白遠志不動聲色打量著蕭軟軟,一邊低聲向白前解釋。
“那位宋正則宋世子,是承恩侯世子,先貞順皇后嫡親的侄子。
現點了京兆府的司理參軍之職,專掌京城刑獄勘鞫之事,另授了三品武威將軍的虛銜”。
蕭軟軟撇嘴,“那廝小時候讀書嫌煩,習武怕累,開口必定沒好話,還最喜歡管閑事,是個人厭狗憎的。
現在長大了,長得倒是人模狗樣的。
但也絕對不可能能出息到靠自己做上四品官,還能耐到被授了三品的虛銜,肯定是皇上看在先貞順皇后的份上賞他的”。
先貞順皇后是當今皇帝的發妻,而宋世子正是先貞順皇后唯一的嫡親侄孫。
先貞順皇后在世時,極是寵愛他,今上恩寵封蔭再正常不過。
不知怎的,一種詭異的滿足感咕嘟嘟涌上了白遠志的心頭。
這位蕭姑娘對宋世子都這般評價,剛剛說自己那句,似乎,還算客氣,甚至是認可?
白遠志不經意般看向蕭軟軟,笑道,“蕭姑娘說的沒錯,這位宋世子是家族恩蔭,點了司理參軍之職。
他位高權重,不講理又記仇,偏偏又生得極好看,京里人暗地里都叫他美人判官。
蕭姑娘,前前,既然碰到了,你們就認準了人,這京城不能得罪的人不少,但這位宋世子,絕對排在前列”。

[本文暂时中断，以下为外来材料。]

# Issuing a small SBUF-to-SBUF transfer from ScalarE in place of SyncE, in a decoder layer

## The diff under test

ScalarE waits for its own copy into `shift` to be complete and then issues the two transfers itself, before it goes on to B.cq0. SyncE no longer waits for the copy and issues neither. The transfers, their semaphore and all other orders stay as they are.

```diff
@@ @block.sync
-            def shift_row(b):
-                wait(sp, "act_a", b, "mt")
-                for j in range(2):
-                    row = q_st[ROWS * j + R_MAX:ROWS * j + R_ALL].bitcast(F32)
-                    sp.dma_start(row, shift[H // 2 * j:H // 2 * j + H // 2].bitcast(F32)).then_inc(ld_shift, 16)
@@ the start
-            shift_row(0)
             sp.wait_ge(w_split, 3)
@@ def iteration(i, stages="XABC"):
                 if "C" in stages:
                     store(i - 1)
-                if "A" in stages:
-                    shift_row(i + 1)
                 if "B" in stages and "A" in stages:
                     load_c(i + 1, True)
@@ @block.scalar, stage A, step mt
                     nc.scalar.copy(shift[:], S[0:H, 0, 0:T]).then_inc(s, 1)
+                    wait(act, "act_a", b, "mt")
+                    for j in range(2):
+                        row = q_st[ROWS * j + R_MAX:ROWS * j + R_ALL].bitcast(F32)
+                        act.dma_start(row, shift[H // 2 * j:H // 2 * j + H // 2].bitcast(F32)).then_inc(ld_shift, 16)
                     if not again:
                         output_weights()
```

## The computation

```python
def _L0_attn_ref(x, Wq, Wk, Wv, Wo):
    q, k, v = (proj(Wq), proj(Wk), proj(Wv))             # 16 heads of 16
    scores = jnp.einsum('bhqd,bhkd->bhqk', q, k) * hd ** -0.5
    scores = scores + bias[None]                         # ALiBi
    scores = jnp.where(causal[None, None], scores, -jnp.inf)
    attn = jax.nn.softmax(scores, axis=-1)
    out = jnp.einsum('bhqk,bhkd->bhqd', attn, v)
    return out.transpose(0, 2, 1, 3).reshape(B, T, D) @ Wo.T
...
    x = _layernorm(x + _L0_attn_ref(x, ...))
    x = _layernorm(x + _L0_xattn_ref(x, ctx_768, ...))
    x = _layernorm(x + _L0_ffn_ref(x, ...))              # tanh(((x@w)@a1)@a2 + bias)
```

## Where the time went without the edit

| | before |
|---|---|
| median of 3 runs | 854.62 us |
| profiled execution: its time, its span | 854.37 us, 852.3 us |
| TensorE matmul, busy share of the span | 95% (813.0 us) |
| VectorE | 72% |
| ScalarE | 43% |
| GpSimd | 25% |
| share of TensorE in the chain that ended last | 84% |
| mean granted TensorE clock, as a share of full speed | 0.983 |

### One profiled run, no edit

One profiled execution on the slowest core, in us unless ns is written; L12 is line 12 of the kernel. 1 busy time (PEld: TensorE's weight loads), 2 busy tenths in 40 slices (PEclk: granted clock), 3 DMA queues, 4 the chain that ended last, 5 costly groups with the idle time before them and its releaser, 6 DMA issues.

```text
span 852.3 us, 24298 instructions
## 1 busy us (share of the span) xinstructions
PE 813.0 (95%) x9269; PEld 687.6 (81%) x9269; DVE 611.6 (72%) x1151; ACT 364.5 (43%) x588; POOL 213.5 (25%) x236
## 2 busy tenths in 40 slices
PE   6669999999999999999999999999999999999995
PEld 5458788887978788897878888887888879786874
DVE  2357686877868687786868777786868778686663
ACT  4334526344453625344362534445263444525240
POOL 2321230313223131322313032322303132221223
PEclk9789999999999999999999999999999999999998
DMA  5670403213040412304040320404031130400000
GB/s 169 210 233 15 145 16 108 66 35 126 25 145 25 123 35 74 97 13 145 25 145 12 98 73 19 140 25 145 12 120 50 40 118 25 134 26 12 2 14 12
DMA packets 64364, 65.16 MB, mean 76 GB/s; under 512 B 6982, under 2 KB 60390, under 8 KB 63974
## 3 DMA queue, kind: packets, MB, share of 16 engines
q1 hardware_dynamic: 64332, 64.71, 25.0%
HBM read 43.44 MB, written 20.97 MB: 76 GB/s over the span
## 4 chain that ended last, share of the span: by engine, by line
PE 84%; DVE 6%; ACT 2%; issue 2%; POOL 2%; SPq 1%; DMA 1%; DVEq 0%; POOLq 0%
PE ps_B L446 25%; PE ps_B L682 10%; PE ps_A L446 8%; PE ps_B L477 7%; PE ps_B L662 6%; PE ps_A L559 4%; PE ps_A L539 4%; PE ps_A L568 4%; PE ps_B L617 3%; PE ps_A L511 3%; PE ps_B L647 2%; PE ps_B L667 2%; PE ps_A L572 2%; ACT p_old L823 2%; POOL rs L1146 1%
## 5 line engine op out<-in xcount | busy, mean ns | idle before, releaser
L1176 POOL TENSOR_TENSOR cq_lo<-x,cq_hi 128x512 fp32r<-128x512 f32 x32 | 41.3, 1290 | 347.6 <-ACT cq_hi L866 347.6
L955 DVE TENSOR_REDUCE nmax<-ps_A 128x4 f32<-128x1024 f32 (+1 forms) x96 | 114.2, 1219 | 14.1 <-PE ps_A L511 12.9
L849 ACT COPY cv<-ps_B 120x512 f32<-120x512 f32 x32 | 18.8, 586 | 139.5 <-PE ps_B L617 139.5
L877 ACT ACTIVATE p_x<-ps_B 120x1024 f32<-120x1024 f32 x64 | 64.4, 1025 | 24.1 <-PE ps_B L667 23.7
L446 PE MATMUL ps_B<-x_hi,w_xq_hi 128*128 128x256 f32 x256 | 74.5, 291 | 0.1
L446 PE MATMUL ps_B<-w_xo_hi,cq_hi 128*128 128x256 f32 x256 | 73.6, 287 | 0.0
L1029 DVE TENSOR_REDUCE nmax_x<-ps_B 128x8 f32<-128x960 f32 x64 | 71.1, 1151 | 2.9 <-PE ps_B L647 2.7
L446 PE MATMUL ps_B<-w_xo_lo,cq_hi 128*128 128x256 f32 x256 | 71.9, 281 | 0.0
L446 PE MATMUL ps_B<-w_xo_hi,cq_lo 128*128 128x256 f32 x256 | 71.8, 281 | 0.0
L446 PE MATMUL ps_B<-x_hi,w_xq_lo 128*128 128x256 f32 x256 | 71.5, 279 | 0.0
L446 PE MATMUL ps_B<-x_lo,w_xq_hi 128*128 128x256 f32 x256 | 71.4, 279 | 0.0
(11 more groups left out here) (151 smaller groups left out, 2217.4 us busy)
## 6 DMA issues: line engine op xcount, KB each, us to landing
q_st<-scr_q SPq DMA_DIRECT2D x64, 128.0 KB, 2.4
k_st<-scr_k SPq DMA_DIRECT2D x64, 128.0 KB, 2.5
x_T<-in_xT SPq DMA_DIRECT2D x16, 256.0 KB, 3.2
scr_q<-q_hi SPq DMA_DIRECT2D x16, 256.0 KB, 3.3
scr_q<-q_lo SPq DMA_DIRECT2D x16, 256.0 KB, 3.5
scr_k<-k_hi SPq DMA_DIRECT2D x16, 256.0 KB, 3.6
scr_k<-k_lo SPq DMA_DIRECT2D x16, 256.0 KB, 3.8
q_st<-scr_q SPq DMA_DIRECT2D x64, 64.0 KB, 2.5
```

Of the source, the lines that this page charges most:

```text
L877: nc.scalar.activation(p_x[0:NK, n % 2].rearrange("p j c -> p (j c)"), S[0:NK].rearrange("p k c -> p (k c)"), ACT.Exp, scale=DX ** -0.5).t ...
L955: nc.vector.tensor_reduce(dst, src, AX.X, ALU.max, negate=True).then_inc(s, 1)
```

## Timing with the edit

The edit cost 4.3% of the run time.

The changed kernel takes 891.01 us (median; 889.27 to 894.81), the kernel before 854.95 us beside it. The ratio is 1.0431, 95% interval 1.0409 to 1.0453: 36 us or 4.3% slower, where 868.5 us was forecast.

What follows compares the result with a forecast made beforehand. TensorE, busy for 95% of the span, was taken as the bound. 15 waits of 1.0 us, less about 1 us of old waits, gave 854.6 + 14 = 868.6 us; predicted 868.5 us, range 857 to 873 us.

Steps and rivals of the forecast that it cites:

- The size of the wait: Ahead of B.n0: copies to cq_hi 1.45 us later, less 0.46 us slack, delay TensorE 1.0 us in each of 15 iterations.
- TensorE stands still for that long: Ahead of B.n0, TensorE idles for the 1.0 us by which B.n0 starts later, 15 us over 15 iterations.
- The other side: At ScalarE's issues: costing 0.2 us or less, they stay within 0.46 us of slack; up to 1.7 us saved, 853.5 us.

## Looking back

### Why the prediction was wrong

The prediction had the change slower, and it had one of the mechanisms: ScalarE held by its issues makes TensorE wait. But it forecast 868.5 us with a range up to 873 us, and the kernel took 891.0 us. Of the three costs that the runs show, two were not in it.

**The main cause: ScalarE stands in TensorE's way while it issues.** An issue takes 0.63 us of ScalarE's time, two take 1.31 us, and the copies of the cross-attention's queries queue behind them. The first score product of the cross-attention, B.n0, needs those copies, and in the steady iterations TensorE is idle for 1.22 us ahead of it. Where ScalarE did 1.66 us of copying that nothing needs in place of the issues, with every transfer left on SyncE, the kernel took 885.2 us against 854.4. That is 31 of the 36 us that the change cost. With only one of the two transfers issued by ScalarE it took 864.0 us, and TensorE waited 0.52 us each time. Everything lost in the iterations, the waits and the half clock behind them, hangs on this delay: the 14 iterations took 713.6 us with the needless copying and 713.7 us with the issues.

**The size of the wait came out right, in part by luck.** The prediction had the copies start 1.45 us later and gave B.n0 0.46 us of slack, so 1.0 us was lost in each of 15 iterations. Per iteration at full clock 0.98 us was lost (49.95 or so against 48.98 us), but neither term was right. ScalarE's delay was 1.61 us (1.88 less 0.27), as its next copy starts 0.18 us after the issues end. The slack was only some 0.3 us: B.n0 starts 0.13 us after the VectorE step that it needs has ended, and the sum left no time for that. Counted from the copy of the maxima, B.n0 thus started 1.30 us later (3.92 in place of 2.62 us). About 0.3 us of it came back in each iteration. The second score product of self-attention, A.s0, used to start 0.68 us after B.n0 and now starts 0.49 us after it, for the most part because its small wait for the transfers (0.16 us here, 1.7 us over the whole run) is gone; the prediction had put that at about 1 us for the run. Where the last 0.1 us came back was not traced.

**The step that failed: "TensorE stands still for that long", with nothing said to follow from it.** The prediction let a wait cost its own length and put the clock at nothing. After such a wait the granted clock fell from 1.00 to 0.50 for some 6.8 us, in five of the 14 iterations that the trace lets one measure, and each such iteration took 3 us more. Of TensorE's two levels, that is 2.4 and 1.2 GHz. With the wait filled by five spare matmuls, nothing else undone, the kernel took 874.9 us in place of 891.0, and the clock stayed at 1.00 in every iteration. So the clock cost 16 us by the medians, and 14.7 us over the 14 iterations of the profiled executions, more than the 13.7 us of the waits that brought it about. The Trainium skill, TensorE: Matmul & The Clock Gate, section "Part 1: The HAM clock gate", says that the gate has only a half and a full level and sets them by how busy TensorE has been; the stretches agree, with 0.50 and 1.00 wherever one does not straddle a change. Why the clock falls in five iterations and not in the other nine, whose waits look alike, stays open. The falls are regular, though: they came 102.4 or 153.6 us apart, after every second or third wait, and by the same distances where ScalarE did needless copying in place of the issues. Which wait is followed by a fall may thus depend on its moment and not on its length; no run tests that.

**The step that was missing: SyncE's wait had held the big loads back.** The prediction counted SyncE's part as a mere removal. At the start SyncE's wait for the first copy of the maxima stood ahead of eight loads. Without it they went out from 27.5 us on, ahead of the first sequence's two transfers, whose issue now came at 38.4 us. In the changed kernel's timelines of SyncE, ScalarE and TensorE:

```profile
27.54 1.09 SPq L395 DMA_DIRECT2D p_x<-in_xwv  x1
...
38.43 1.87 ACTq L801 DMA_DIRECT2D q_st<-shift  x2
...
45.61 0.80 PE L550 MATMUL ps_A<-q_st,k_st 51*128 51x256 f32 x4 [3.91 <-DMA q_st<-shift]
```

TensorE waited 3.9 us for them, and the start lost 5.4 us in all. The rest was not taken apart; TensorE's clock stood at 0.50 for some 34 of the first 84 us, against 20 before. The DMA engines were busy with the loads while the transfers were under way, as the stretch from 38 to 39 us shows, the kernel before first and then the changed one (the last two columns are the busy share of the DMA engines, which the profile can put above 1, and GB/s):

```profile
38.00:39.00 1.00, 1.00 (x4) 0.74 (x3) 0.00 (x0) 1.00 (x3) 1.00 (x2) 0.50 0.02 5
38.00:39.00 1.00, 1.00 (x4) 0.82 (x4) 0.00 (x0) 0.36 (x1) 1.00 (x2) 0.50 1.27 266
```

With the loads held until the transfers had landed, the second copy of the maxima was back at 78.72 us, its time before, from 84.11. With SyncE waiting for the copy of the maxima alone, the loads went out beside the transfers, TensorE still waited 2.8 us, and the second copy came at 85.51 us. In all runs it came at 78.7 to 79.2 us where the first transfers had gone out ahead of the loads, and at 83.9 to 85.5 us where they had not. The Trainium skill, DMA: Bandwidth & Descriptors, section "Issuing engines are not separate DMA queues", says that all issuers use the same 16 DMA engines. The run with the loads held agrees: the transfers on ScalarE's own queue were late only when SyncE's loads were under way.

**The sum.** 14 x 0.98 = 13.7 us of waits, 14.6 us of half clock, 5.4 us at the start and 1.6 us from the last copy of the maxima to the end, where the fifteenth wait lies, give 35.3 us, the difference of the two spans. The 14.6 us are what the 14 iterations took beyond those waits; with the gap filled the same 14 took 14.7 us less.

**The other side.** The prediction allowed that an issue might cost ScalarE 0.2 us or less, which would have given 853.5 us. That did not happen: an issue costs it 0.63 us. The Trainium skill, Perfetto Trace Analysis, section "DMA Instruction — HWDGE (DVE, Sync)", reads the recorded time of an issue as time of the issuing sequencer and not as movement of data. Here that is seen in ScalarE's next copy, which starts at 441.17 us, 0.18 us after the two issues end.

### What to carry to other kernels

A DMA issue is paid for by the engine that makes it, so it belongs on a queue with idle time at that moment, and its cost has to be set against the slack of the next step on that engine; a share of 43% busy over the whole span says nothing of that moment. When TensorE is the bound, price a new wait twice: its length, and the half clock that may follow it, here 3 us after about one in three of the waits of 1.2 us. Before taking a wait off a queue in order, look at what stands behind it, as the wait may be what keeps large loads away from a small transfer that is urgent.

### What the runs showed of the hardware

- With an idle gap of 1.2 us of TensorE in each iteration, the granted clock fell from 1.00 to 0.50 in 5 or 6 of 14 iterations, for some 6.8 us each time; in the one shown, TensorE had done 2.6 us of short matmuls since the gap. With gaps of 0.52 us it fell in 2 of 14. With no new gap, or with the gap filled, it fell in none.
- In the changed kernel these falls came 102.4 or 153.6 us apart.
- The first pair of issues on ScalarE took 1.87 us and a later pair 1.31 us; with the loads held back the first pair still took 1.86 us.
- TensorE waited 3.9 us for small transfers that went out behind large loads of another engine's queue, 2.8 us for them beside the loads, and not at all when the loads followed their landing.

白遠志本意是提醒自家妹妹和蕭軟軟日后見著宋正則避諱著些,但他顯然對蕭軟軟了解不夠。
蕭軟軟本來就看宋正則不順眼,一聽白遠志的話頓時更來勁了,興奮問道,“得罪了會怎么樣?”
白遠志沒想到她會是這個反應,頓時一愣。
他不過一個愣神的功夫,蕭軟軟就已經等不及了,跳著腳朝宋正則揮手,高聲大喊,“美人判官!美人判官!這里這里!”
白遠志,“……”
這位姑娘,你怕是聽不懂什么叫“暗地里”?
這么一來,所有人的目光都從宋正則身上轉移到了蕭軟軟身上,包括宋正則自己。
白前幾人站在看熱鬧的外圍,離宋正則有一段距離。
宋正則微微瞇了瞇眼,就翹起唇角,露出個冷笑來。
他雙唇艷紅豐潤,這么一笑,果然如預想中的明媚又明朗,笑得叫人心里頭也跟著高興明媚起來,容色之盛叫人無以抵擋。
怪不得京中人都不敢得罪他!
這一笑起來,誰擋得住啊!
蕭軟軟只覺自己渾身的雞皮疙瘩都被他笑起來了,渾身充滿了一種莫名的亢奮和戰意。
宋正則這廝果然和小時候不一樣了啊!
懂得用美人計了啊!
蕭軟軟頓時更來勁了,“美人判官美人判官!我們打個賭啊!看誰能先找到兇手!”
宋正則收回目光,向守門的甲兵說了句什么,甲兵就朝他們跑了過來,卻是請白遠志過去。
白遠志連看都不想看蕭軟軟了,隨著甲兵去了。
宋正則這時候已經問明了基本情況,白遠志作為第一個發現不對的人,他自是要點他來問話。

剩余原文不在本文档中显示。